Jawa: Web Archival in the Era of JavaScript

(Under submission), 2021

Ayush Goel, Jingyuan Zhe, Harsha V. Madhyastha, Ravi Netravali. (Under submission)

Abstract

By repeatedly crawling and saving web pages over time, web archival systems (such as the Internet Archive) enable users to visit historical versions of any page. In this paper, we point out that existing web archives are not well designed to cope with the increasing presence of JavaScript on the web. Some archives store petabytes of JavaScript code which either does not function, results in erroneous executions, or never gets used.
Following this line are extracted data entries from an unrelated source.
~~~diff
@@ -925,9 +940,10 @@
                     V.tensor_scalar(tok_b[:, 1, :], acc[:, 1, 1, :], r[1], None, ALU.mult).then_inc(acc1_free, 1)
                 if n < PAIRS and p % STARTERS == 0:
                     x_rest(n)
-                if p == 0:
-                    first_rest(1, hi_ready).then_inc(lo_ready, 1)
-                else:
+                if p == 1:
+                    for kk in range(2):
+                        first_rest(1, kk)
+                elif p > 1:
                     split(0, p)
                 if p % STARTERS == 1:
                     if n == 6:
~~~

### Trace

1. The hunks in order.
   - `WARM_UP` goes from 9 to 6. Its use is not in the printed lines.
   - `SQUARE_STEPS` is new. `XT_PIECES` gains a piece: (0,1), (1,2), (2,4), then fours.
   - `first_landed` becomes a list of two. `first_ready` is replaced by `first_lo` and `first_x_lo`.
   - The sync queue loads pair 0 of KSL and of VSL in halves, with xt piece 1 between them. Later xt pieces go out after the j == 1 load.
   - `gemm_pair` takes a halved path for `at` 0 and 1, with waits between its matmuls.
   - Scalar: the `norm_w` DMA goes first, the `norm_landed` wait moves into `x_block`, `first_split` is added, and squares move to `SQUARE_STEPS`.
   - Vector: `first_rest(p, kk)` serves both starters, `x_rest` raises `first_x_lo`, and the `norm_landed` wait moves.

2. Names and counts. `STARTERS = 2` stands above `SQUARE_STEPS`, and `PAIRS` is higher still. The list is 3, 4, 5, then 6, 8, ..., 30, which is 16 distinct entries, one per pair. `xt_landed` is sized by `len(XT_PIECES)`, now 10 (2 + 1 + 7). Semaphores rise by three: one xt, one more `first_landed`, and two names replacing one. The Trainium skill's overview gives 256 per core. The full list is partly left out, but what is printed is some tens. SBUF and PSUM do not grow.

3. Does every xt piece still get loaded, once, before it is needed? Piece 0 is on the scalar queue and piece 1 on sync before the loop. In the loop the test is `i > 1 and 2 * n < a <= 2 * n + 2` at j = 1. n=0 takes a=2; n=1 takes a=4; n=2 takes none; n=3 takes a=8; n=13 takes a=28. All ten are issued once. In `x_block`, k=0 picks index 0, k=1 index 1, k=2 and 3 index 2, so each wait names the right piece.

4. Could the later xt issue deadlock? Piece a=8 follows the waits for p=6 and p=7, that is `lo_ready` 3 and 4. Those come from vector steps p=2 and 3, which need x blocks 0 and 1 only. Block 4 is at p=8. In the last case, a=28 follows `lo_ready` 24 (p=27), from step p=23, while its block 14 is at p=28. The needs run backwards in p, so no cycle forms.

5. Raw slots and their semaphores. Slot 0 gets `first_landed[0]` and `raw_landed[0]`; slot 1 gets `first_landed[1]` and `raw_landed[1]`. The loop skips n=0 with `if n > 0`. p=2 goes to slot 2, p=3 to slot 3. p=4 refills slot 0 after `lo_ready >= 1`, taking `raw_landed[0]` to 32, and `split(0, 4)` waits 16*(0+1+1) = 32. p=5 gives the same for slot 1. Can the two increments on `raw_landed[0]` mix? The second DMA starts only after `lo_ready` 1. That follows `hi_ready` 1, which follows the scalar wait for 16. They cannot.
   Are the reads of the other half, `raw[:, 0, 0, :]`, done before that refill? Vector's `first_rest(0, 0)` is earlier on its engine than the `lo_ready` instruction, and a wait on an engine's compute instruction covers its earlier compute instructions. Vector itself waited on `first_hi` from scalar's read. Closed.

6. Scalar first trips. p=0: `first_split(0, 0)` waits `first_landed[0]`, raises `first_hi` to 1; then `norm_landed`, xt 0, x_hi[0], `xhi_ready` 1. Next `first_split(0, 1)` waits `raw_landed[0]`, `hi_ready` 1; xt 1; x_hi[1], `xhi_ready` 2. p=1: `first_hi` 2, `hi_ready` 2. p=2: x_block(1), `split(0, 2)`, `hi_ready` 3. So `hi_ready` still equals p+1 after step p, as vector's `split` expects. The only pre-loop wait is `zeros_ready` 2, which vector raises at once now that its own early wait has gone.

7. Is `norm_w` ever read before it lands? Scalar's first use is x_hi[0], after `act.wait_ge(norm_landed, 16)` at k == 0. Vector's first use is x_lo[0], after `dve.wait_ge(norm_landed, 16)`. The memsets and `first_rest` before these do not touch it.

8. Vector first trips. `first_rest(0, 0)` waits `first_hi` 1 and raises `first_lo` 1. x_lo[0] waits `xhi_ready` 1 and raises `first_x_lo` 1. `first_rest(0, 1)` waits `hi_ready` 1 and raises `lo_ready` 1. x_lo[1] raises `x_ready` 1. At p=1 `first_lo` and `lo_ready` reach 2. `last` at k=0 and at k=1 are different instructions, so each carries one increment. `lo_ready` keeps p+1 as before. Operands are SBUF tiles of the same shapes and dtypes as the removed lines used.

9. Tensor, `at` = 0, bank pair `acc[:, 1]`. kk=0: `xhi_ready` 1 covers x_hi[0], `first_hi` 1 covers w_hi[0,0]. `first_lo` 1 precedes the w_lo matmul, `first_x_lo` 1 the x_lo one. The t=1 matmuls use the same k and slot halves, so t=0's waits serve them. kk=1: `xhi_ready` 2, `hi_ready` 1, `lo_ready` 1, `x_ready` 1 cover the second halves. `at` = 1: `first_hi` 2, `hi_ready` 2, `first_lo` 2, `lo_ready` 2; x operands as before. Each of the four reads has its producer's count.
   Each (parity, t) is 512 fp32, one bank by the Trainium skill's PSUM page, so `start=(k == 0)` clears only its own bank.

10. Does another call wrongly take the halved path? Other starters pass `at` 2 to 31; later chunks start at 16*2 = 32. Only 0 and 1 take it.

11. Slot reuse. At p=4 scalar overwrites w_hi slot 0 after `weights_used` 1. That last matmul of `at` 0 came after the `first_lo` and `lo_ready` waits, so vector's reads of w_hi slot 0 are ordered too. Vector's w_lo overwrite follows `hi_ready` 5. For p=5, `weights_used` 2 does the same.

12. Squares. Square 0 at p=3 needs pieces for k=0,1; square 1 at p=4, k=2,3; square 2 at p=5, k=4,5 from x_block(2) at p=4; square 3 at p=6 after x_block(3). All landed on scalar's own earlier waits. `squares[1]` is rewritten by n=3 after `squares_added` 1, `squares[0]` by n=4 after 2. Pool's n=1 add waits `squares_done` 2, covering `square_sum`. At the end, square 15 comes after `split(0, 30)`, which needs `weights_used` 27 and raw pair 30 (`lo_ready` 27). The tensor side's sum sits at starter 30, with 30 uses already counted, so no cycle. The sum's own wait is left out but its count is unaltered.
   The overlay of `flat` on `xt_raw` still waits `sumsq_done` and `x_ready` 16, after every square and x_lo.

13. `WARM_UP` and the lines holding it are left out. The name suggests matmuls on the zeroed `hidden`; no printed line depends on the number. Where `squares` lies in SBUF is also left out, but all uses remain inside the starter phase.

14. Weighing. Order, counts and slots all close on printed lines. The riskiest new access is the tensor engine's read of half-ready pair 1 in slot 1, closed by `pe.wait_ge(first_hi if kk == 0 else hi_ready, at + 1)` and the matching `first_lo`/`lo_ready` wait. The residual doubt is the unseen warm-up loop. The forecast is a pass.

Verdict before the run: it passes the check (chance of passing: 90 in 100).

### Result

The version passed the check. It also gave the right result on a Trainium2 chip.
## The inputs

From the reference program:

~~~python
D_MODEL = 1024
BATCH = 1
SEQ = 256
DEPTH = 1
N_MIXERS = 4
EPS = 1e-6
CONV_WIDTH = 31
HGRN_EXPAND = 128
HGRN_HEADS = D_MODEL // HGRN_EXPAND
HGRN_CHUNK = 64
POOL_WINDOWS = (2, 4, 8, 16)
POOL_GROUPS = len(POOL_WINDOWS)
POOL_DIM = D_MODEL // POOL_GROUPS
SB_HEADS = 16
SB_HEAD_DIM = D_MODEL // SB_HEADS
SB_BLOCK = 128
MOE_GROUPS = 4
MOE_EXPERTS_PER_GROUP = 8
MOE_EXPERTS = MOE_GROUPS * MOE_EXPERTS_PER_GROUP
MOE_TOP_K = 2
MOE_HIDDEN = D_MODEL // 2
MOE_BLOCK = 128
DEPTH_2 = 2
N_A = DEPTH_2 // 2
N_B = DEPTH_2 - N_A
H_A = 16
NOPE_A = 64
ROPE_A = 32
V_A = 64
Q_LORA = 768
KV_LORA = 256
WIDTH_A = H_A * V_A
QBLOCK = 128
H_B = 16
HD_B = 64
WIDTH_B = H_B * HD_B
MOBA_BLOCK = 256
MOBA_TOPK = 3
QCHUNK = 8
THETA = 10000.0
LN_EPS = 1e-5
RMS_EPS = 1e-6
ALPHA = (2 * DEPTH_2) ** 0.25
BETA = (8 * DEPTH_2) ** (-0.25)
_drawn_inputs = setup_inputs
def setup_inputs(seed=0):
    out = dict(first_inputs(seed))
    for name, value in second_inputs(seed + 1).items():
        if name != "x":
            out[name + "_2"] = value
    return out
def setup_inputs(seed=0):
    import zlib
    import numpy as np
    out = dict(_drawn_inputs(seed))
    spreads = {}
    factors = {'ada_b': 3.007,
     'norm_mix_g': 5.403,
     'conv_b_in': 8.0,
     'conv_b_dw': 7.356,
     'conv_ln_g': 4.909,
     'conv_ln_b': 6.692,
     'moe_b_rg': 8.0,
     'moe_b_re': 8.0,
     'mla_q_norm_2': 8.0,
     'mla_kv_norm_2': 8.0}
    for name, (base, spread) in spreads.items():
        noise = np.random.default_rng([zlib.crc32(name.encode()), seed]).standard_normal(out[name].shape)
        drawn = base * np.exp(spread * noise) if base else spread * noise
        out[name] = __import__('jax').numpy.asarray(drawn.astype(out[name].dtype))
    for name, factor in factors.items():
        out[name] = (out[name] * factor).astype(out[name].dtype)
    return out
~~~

Other archives instead store the end-state of page loads (e.g., screen captures) but, as a result, break post-load interactions implemented in JavaScript.

To address these problems, we present Jawa, a new design for web archives that significantly reduces the storage necessary to save modern web pages while also improving the fidelity with which archived pages are served. Key to Jawa’s design are our techniques for a) efficiently identifying the subset of JavaScript code that need be retained when archiving a page, and b) storing modified JavaScript files in a manner that preserves the benefits of deduplication. On a corpus comprising 350K archived pages, Jawa reduces overall storage needs by 36% and eliminates all failed resource fetches on the median page, when compared to the techniques currently used by the Internet Archive.